───── RECORD EXCERPTS

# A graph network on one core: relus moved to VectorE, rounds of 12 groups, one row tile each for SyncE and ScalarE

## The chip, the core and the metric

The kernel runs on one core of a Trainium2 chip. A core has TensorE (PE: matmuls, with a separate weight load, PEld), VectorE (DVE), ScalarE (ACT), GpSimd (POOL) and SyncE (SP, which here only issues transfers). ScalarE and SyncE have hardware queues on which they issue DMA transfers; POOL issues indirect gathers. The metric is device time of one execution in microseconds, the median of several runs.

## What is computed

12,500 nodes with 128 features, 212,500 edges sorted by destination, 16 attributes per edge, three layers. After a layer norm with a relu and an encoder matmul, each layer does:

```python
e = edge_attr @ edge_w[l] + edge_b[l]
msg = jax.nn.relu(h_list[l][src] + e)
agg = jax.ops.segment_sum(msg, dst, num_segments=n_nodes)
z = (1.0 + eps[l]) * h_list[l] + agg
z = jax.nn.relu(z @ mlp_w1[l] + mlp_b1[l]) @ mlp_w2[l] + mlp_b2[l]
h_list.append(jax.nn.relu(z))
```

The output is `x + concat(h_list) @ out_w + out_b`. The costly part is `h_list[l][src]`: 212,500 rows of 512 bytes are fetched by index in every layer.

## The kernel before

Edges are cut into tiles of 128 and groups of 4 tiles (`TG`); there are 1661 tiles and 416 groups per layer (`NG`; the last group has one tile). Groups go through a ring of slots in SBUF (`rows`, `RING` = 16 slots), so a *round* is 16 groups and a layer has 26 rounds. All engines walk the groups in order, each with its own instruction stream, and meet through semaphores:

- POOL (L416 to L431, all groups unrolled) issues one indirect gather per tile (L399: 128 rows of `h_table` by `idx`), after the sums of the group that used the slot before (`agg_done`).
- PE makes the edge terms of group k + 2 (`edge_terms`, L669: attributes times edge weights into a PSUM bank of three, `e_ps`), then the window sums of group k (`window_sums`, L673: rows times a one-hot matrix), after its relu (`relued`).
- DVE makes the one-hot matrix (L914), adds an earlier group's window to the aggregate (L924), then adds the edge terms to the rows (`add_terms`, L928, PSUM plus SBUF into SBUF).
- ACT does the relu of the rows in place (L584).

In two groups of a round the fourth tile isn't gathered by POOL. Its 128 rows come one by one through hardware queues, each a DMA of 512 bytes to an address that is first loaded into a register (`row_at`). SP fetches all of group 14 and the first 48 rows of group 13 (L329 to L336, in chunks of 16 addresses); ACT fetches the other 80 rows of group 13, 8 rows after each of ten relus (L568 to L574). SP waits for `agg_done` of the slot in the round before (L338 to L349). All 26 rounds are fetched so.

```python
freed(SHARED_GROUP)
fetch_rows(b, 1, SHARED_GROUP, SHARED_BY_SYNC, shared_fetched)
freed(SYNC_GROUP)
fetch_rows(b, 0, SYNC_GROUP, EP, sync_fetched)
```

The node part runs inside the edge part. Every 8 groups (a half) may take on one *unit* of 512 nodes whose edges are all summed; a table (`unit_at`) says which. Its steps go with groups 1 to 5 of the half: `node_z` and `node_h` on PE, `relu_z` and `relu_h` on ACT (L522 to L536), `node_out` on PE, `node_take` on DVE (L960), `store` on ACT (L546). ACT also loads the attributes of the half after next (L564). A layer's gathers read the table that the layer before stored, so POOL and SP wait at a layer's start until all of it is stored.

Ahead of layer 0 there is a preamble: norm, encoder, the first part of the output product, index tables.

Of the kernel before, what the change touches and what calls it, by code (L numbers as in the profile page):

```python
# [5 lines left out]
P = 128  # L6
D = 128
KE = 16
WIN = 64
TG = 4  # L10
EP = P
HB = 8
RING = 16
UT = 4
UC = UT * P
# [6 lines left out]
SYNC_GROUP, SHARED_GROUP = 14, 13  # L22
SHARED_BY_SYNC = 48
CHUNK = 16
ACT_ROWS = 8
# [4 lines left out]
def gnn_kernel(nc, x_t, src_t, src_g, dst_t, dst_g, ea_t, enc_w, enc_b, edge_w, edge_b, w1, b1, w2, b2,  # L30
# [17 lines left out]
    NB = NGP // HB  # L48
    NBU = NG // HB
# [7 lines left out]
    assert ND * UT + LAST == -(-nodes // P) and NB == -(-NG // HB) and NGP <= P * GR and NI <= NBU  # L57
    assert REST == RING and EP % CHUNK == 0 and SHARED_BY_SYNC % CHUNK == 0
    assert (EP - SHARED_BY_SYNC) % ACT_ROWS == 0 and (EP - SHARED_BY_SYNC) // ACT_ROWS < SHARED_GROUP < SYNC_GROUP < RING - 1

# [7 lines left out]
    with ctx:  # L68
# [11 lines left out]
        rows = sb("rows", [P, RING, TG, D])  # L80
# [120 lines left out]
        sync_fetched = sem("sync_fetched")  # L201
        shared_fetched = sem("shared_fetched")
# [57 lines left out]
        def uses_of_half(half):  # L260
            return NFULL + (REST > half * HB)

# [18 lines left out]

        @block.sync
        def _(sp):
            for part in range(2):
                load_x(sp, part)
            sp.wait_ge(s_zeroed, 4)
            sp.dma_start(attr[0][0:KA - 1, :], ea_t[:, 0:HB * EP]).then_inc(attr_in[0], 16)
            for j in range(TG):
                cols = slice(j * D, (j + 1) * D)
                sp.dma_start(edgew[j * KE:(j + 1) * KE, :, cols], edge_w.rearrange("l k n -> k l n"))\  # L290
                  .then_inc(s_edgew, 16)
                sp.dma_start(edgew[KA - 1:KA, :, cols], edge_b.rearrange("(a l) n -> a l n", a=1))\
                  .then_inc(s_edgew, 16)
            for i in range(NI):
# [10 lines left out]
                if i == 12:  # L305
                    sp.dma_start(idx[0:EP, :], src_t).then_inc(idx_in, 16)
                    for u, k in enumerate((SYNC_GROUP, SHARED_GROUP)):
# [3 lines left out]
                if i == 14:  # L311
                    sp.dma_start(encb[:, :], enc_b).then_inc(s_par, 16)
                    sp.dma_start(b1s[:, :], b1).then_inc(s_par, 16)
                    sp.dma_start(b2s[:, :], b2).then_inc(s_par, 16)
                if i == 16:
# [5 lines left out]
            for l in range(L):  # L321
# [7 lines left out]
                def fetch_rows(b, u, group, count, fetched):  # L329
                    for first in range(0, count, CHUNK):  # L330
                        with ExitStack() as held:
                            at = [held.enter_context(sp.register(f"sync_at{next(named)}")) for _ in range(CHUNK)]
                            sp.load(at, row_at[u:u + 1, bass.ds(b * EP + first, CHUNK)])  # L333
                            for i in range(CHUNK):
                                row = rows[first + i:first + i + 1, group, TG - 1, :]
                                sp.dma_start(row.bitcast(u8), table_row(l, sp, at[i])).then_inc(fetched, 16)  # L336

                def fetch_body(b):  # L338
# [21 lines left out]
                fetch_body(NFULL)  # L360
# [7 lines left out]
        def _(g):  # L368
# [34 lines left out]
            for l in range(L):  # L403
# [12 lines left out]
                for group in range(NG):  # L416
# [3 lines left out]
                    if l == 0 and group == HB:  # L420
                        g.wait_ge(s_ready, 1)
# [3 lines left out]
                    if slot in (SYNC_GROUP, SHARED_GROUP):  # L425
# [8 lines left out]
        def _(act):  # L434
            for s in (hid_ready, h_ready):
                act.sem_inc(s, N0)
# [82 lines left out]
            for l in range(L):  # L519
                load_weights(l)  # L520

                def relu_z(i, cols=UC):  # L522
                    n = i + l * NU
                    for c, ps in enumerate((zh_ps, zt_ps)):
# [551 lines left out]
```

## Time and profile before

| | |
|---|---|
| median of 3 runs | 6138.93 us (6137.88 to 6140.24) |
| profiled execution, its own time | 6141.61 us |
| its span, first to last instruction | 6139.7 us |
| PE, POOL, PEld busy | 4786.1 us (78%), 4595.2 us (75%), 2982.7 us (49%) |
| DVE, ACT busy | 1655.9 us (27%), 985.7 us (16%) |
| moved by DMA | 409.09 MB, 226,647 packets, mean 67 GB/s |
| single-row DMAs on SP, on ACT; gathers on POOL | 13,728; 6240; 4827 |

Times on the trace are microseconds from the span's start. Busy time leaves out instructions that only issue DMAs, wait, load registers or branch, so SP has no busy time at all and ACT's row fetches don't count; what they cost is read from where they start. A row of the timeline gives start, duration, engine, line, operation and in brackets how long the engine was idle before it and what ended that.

──────────

■ **PROBLEM**
Reproduce precisely, and with no line left out, each line from the top of the entries through the line that carries "## The chip, the core and the metric".

■ **EXERCISE ANSWER**
# A graph network on one core: relus moved to VectorE, rounds of 12 groups, one row tile each for SyncE and ScalarE

## The chip, the core and the metric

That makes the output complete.